Merdan Yanardağ: 14 Mayıs’ta İslamcı faşist hareketi yenilgiye uğratmalıyız
Tele 1 Genel Yayın Yönetmeni Merdan Yanardağ, 14 Mayıs seçimleriyle ilgili söylediği sözlerle tepki çekti. Yanardağ, 14 Mayıs’ta İslamcı faşist hareketi yenilgiye uğratmalıyız. Bu bir varlık-yokluk meselesidir.” dedi.
Cumhurbaşkanlığı ve milletvekilliği seçimleri için artık sayılı günler kaldı.
Türkiye, 14 Mayıs 2023 Pazar günü Cumhurbaşkanlığı ve milletvekilliği seçimleri için sandık başına gidecek.
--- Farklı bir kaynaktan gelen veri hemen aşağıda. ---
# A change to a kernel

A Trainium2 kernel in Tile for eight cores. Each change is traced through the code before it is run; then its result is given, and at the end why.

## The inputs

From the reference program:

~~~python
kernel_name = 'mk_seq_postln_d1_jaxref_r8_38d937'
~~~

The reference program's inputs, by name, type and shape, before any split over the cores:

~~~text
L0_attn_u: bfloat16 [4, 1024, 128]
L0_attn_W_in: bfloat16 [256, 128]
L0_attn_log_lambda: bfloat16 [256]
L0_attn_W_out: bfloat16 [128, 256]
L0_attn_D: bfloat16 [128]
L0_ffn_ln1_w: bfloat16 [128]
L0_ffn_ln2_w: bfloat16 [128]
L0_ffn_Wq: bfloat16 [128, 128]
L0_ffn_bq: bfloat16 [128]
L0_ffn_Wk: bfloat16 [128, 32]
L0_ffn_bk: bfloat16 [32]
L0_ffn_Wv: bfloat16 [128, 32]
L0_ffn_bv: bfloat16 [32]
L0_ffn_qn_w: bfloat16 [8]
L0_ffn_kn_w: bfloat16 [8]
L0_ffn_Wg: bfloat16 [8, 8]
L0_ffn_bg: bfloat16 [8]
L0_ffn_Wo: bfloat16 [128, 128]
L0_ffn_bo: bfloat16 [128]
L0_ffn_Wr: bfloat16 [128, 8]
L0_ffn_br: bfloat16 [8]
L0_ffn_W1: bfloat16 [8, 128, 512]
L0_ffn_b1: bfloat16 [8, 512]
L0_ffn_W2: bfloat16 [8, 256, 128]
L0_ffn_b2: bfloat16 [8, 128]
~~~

Bu süreçte parti liderleri ve televizyon programlarının tek gündemi, seçim.
Seçim için liderler şehir şehir dolaşırken, televizyon ve gazetelerde de seçime dair gündemler konuşuluyor.
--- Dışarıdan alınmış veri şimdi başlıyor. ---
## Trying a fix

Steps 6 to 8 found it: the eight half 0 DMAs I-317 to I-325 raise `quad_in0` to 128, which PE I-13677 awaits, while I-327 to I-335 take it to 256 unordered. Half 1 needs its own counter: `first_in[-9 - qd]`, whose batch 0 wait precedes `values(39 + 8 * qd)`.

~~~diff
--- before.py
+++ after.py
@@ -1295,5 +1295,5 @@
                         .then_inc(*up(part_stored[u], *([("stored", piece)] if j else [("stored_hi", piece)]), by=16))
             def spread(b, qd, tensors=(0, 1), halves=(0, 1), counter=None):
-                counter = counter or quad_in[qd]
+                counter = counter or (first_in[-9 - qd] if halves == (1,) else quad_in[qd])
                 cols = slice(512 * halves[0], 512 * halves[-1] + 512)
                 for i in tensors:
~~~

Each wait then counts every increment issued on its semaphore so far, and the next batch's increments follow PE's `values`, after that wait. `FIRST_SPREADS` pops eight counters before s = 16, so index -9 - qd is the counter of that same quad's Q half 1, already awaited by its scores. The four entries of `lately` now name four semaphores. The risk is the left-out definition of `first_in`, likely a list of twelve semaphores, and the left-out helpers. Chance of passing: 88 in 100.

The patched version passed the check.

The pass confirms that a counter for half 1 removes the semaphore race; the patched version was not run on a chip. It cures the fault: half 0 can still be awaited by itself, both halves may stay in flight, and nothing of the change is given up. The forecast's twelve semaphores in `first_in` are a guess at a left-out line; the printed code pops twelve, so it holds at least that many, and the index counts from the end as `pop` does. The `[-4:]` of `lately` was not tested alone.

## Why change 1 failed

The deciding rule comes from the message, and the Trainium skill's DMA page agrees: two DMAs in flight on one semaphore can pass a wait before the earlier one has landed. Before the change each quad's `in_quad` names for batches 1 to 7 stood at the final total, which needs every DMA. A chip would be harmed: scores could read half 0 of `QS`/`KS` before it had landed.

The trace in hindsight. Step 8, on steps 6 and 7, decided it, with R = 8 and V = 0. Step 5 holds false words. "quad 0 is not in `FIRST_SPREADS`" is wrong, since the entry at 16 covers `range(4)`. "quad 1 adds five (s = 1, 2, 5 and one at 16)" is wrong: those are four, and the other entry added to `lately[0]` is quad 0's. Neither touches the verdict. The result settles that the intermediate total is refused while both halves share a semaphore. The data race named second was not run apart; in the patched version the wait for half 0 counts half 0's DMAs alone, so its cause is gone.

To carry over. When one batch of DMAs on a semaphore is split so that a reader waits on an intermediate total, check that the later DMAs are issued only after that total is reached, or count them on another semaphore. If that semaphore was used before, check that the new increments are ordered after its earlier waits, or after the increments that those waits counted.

Seçime dair konuşan isimlerden birisi de Tele 1 Genel Yayın Yönetmeni Merdan Yanardağ oldu.
BirGün Gazetesi’nde yazan Yanardağ, “İslamcı hareket iktidarı kolay kolay bırakmayacaktır. Eğer bir şansı olduğunu görürse direnecektir” ifadelerini kullandı.
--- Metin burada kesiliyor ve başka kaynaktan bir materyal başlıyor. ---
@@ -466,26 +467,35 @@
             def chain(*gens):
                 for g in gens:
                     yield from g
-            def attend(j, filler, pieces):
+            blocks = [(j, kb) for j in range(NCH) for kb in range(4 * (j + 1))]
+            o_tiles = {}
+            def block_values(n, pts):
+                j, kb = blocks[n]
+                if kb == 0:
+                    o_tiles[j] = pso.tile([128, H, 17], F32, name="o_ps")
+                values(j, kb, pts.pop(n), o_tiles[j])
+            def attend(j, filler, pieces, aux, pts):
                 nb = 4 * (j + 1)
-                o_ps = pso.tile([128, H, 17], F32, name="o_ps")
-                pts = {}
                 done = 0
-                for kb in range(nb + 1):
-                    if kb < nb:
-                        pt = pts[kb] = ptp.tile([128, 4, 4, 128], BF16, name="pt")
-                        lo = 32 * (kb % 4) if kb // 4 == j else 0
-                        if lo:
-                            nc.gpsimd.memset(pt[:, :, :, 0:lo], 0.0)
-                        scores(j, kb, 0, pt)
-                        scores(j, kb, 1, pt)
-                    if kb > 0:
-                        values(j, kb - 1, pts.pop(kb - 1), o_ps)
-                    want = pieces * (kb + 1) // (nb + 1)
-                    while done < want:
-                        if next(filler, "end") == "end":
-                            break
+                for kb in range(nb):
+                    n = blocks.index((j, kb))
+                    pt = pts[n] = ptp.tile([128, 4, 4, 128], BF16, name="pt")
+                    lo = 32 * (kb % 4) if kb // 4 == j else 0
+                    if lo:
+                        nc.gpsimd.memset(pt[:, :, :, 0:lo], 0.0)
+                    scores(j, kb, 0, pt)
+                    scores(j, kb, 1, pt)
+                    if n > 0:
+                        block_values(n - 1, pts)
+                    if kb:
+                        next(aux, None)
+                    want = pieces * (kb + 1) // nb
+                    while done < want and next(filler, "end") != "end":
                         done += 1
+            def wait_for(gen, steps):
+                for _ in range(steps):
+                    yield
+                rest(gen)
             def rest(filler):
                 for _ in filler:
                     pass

Merdan Yanardağ’ın yazısı tepki çekti
BİRGÜN Gazetesi’nde yazan Merdan Yanardağ şu ifadeleri kullandı;
“Türkiye’de emekçiler, demokrasi güçleri ve sol açısından durum çok açıktır; ülkeyi islamo-faşist bir diktatörlüğe doğru sürüklemeye çalışan iktidarı yenilgiye uğratmak, öncelikli tarihsel görev ve sorumluluktur. Deyim uygunsa, sorun artık ontolojiktir. Mücadele bir varlık-yokluk kavgasıdır.
“İslamcı hareket iktidarı kolay kolay bırakmayacak”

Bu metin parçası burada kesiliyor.